New research has reached the unexpected conclusion that non-steroidal anti-inflammatory drugs (NSAIDs) may rank among the top causes of drug-induced anaphylaxis.
New research from Brazil has reached the unexpected conclusion that non-steroidal anti-inflammatory drugs (NSAIDs) may rank among the top causes of drug-induced anaphylaxis.
Researchers from the University of Sao Paulo, who just published their findings in The Journal of Allergy and Clinical Immunology: In Practice, screened more than 800 patients who sought emergency department (ED) treatment for adverse drug reactions.
The study team identified 117 cases of anaphylaxis before assessing the most likely culprit agents, the potential mechanism for the reactions, and the treatment provided. “The prevalence of anaphylaxis is high in patients who seek medical assistance for drug reactions, but its diagnosis is missed in emergency services,” wrote the research team.
Simply finding 117 cases of anaphylaxis among just 806 people seeking medical attention for adverse reactions was unexpected, but not nearly as unexpected as the finding that NSAIDs were likely the most common trigger.
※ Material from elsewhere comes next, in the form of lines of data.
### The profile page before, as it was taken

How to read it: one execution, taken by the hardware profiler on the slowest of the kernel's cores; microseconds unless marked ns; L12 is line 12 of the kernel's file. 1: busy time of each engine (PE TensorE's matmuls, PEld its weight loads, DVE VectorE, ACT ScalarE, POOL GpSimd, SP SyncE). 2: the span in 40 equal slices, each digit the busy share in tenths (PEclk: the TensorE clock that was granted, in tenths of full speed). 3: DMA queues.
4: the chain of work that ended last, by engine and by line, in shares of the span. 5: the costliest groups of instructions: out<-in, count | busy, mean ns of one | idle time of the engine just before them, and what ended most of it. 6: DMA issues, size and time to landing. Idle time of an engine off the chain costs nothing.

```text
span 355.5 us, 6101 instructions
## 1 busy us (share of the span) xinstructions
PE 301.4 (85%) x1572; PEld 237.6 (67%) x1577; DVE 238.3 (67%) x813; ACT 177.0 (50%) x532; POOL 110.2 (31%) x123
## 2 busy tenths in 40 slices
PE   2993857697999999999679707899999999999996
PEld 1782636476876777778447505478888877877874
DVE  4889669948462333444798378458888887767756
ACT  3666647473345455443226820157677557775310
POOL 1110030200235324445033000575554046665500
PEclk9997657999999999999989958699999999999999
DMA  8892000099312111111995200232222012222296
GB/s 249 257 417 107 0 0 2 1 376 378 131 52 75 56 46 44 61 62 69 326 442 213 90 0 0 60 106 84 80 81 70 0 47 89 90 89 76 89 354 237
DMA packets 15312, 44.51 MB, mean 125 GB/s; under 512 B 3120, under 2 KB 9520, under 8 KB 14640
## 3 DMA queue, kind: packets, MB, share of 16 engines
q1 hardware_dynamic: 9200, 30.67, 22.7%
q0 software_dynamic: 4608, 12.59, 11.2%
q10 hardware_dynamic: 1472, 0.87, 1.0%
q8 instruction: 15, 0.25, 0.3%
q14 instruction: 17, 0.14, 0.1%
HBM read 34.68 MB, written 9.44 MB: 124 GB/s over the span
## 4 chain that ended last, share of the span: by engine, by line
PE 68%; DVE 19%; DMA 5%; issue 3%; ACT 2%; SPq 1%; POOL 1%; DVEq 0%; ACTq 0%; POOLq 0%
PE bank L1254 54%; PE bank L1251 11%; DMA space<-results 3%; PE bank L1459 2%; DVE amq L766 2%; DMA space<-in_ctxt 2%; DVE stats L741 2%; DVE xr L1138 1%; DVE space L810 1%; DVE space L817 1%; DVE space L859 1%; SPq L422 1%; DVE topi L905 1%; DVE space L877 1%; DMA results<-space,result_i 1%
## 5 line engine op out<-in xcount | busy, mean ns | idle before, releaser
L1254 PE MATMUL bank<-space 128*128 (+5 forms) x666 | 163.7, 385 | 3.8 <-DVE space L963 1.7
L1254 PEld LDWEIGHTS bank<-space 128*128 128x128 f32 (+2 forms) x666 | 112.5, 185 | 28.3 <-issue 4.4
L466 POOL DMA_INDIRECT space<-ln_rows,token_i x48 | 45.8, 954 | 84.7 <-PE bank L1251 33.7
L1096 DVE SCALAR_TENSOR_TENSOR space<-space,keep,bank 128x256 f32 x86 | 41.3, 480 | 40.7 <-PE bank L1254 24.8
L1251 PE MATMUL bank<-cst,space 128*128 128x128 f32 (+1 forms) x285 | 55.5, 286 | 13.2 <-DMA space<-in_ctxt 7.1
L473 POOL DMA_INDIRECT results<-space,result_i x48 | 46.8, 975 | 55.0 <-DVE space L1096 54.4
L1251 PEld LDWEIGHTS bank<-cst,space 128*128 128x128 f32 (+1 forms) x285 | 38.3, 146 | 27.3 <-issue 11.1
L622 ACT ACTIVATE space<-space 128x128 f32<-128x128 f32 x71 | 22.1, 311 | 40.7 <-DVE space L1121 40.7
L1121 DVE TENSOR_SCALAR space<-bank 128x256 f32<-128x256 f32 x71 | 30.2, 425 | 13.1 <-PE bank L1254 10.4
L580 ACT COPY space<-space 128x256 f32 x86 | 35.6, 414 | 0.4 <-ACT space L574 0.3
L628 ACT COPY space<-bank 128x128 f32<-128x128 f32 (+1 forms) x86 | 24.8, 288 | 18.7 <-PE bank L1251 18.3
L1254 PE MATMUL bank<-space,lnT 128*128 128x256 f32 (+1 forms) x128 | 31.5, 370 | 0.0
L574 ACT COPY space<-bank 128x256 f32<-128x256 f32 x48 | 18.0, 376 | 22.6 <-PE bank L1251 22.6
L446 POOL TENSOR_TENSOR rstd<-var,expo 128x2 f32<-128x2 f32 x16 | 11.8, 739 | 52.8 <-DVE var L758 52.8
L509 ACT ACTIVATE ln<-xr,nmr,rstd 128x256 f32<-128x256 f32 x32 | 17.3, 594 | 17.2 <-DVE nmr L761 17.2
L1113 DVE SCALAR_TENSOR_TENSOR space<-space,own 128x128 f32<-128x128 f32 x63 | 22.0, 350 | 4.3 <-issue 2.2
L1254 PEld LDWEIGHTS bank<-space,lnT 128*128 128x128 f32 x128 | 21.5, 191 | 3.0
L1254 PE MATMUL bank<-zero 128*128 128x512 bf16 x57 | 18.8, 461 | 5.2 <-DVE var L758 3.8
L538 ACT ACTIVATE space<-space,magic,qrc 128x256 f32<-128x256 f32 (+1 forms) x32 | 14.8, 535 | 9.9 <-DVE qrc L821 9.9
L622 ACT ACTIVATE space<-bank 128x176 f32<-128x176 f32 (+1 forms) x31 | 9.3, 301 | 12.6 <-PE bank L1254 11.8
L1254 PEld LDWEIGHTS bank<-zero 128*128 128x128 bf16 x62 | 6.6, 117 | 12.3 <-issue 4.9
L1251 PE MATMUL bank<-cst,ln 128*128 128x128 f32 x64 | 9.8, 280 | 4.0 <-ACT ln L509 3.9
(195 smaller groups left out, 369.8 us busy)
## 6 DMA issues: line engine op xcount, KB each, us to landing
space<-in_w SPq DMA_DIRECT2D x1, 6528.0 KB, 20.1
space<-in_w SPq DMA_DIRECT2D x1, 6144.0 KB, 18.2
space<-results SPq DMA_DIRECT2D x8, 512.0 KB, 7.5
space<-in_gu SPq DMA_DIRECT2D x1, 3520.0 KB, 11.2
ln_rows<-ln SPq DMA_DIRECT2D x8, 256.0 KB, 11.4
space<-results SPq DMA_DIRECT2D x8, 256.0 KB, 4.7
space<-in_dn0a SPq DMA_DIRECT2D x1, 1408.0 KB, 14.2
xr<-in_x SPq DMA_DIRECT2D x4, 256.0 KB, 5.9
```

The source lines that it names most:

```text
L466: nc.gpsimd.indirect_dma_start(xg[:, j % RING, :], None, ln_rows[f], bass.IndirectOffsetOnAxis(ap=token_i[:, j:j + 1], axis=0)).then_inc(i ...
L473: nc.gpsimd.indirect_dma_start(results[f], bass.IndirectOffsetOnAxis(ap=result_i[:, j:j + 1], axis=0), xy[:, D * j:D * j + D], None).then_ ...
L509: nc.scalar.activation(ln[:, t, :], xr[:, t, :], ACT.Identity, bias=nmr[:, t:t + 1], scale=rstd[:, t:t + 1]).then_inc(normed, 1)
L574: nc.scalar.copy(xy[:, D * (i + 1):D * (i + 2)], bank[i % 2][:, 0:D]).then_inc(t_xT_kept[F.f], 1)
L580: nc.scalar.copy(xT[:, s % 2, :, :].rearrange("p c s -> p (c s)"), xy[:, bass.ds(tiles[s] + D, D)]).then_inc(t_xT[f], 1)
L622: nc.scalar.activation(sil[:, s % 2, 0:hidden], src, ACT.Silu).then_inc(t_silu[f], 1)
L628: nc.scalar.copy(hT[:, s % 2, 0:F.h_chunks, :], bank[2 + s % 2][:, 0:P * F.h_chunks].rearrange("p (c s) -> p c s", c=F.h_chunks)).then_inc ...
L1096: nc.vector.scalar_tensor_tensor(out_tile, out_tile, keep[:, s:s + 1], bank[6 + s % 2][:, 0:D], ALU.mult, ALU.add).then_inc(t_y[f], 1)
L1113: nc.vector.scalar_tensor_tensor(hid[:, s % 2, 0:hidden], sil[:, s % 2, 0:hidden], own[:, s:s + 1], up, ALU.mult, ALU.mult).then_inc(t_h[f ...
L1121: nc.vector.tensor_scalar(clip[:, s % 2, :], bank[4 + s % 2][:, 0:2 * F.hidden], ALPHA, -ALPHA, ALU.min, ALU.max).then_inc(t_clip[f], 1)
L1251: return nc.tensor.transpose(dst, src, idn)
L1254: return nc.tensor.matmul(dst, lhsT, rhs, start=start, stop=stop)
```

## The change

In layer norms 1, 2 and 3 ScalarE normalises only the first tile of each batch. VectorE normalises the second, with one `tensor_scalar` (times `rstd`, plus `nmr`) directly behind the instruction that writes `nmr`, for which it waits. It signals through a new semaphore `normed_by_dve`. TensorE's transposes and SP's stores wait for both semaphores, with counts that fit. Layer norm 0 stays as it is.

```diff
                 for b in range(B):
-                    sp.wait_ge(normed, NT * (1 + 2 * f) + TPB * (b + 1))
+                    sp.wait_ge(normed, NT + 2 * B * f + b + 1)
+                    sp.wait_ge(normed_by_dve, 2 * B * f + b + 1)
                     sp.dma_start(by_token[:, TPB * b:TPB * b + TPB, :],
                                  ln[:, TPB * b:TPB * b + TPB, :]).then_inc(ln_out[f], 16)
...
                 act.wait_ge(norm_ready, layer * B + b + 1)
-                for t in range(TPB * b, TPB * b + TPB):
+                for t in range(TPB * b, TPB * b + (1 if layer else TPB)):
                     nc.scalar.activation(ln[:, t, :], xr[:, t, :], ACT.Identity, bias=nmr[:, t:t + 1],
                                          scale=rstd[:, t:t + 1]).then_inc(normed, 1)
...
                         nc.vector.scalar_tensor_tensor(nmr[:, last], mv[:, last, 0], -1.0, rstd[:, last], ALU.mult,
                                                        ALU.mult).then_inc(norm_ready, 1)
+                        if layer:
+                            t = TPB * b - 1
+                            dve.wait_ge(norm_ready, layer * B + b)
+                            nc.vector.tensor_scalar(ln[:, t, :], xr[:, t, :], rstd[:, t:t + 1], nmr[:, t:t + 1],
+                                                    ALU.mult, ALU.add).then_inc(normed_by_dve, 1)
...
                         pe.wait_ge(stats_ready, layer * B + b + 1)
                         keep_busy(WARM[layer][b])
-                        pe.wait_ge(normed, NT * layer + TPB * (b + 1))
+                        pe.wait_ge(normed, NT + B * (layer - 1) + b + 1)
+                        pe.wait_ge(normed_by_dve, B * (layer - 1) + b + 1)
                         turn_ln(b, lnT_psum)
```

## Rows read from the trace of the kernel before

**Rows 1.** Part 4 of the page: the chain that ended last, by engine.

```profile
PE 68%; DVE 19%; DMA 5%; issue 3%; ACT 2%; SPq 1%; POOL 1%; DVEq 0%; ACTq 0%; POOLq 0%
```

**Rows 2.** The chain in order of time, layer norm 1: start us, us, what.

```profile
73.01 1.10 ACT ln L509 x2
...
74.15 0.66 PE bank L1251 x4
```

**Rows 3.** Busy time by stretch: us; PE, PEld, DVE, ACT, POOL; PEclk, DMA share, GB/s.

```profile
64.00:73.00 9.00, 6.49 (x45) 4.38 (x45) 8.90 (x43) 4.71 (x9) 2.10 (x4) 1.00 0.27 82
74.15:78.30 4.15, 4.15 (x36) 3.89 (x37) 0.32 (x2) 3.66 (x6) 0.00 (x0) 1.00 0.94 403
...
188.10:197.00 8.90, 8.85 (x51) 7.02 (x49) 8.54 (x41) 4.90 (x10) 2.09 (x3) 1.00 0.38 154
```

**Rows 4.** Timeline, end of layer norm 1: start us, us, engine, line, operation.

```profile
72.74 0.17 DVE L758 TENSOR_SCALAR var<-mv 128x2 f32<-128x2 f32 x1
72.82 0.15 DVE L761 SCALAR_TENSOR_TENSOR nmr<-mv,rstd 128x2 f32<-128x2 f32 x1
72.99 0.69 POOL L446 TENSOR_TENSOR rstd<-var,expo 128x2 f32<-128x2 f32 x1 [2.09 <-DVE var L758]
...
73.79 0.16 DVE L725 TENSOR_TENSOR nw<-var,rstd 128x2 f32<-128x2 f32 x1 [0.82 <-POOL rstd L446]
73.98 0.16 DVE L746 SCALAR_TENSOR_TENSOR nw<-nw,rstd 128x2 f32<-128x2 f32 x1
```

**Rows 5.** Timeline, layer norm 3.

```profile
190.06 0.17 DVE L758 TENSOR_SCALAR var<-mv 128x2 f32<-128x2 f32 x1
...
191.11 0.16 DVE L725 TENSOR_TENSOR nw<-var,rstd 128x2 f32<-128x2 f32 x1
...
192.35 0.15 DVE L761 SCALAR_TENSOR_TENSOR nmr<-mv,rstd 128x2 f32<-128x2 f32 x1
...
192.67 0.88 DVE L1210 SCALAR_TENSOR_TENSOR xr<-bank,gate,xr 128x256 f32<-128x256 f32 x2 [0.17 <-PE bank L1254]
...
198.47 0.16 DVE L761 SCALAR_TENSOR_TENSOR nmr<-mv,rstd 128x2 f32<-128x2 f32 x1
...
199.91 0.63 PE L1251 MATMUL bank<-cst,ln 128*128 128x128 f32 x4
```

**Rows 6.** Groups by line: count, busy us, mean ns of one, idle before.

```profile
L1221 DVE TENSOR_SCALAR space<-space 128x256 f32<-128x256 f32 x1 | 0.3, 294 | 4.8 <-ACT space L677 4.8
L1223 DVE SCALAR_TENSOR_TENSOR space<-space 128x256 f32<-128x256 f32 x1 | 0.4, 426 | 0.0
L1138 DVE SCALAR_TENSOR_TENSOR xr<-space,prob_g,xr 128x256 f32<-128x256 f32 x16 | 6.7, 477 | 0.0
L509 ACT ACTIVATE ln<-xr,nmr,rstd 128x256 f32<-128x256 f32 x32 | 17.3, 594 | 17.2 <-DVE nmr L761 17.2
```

Indeed, according to the research team led by Marcelo Vivolo Aun, MD, “Nonsteroidal anti-inflammatory drugs were implicated in most cases of anaphylaxis induced by drugs.”
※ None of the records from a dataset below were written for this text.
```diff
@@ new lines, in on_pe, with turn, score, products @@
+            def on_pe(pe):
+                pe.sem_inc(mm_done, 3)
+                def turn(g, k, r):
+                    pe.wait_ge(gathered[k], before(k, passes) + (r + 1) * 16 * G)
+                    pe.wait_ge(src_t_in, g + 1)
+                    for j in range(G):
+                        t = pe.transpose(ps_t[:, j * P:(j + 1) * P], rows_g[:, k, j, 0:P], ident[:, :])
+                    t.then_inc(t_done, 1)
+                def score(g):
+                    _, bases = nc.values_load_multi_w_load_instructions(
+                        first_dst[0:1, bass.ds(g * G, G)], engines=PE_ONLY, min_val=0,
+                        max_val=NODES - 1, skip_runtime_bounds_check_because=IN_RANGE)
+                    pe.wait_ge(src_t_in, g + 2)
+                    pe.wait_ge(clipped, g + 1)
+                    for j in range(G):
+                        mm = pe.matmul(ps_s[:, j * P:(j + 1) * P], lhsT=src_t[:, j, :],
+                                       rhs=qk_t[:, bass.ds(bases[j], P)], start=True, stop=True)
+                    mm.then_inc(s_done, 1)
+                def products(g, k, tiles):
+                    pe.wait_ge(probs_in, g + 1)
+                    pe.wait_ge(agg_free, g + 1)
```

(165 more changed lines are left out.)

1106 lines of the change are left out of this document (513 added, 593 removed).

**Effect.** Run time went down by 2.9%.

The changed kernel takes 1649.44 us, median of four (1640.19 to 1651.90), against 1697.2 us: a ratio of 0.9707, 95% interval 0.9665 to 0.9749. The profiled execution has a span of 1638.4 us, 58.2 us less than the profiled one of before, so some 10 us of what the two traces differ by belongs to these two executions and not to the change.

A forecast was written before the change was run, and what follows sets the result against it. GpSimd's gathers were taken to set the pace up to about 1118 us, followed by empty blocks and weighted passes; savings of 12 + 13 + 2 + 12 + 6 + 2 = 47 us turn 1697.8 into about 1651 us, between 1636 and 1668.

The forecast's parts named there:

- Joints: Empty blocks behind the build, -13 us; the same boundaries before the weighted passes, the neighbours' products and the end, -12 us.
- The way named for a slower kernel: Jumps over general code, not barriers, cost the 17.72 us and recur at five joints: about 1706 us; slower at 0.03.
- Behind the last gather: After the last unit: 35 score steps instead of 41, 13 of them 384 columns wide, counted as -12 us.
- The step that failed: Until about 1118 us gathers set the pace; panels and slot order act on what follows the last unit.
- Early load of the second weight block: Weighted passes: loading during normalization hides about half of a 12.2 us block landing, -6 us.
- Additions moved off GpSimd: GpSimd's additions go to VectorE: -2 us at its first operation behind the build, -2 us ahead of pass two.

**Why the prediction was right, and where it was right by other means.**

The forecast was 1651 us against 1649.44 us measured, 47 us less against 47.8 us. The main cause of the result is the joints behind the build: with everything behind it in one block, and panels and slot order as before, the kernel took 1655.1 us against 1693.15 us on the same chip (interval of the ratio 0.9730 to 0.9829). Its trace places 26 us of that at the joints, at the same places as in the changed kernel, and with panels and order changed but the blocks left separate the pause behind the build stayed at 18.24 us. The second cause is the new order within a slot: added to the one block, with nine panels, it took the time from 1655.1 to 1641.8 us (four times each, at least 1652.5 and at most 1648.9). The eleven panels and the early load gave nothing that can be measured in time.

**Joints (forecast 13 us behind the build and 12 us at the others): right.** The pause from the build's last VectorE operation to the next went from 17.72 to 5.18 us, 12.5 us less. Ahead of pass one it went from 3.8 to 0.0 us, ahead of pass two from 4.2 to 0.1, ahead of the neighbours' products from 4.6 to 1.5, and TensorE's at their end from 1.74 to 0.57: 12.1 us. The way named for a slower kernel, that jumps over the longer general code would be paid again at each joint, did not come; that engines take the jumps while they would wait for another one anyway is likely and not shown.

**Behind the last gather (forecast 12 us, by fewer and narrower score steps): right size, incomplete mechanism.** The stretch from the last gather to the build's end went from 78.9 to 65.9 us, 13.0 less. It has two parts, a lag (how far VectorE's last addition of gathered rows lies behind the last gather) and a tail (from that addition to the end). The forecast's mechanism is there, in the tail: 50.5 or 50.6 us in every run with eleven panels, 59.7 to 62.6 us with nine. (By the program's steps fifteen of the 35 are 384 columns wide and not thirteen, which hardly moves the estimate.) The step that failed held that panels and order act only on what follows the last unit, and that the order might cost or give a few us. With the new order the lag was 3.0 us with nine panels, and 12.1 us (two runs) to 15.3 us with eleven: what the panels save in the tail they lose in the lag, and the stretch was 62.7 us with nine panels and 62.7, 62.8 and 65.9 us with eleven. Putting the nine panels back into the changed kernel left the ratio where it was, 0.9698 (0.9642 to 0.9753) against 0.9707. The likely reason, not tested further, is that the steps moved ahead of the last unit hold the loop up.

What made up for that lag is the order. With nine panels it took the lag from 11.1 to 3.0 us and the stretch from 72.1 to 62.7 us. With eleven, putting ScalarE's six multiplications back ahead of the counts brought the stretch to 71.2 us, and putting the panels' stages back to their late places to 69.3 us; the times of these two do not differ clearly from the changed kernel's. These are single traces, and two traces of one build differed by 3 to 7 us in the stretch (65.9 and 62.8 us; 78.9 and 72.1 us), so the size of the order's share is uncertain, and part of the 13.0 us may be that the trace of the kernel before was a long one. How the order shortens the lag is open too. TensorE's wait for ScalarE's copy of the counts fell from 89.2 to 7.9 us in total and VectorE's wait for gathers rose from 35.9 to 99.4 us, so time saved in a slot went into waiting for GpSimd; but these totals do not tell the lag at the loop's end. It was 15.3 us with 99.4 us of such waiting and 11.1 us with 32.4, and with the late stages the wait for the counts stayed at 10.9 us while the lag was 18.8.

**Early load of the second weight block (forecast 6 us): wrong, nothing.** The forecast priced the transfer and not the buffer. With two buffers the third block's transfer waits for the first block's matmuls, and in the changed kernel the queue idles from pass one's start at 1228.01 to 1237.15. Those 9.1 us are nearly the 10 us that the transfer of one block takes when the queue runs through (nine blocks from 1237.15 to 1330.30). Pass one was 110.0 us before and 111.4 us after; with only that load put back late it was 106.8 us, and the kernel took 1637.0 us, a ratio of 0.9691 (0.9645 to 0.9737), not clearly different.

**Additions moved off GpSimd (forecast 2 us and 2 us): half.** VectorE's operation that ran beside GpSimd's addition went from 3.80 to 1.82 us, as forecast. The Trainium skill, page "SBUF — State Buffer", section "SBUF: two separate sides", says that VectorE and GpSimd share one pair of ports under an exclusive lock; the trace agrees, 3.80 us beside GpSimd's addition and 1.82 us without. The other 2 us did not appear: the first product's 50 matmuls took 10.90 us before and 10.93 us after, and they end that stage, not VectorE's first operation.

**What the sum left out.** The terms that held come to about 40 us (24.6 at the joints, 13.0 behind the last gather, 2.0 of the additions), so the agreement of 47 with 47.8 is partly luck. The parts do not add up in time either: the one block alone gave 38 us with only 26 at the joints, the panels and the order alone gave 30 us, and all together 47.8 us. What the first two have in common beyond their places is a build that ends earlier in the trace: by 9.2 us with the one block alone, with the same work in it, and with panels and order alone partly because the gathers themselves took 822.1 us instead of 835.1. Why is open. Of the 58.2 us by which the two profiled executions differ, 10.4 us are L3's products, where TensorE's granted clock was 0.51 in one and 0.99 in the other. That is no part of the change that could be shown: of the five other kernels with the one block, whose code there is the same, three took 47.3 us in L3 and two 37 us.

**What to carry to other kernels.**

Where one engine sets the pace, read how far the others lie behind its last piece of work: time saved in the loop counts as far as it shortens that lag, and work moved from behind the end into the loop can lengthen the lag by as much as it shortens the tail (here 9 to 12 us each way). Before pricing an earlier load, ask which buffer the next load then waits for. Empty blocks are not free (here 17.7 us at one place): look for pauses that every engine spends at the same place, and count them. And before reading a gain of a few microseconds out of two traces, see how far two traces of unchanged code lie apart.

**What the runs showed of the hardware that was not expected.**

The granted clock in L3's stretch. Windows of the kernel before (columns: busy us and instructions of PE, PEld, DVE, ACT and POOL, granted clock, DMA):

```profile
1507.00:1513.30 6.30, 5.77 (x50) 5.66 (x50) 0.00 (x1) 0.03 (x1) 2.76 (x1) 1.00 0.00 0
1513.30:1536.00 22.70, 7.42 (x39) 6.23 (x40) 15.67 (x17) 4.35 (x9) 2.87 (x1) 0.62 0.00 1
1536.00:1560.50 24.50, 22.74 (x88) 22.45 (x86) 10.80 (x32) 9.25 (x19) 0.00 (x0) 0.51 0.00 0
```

NSAIDs have long been known to cause bronchospasm, urticaria, and angioedema in some people, but they have not typically been recognized as a major cause of anaphylaxis.
The authors defined the reactions to NSAIDs as non-allergic, since an IgE-mediated mechanism was not demonstrated. They wrote that NSAID-induced anaphylaxis tended to be milder than IgE-mediated reactions, which were strongly associated with cardiovascular dysfunction, hospitalization, and admission to the intensive care unit.
Like much prior research into the treatment of anaphylaxis at EDs, the Brazilian study found a dramatic underuse of epinephrine. Only a third of all patients who presented with anaphylaxis received it.
Nearly two thirds of all the patients who came to the ED with anaphylaxis had experienced some previous adverse reaction either to the very substance that triggered their attack or to a closely related substance. Again, the study team concluded that much of the problem lay with health care professionals. “Drugs were prescribed to many patients despite a history of previous reaction,” they wrote.
Medications clearly rank with food and insect among the major causes of anaphylaxis, but prior research has rarely identified NSAIDs among the major culprits.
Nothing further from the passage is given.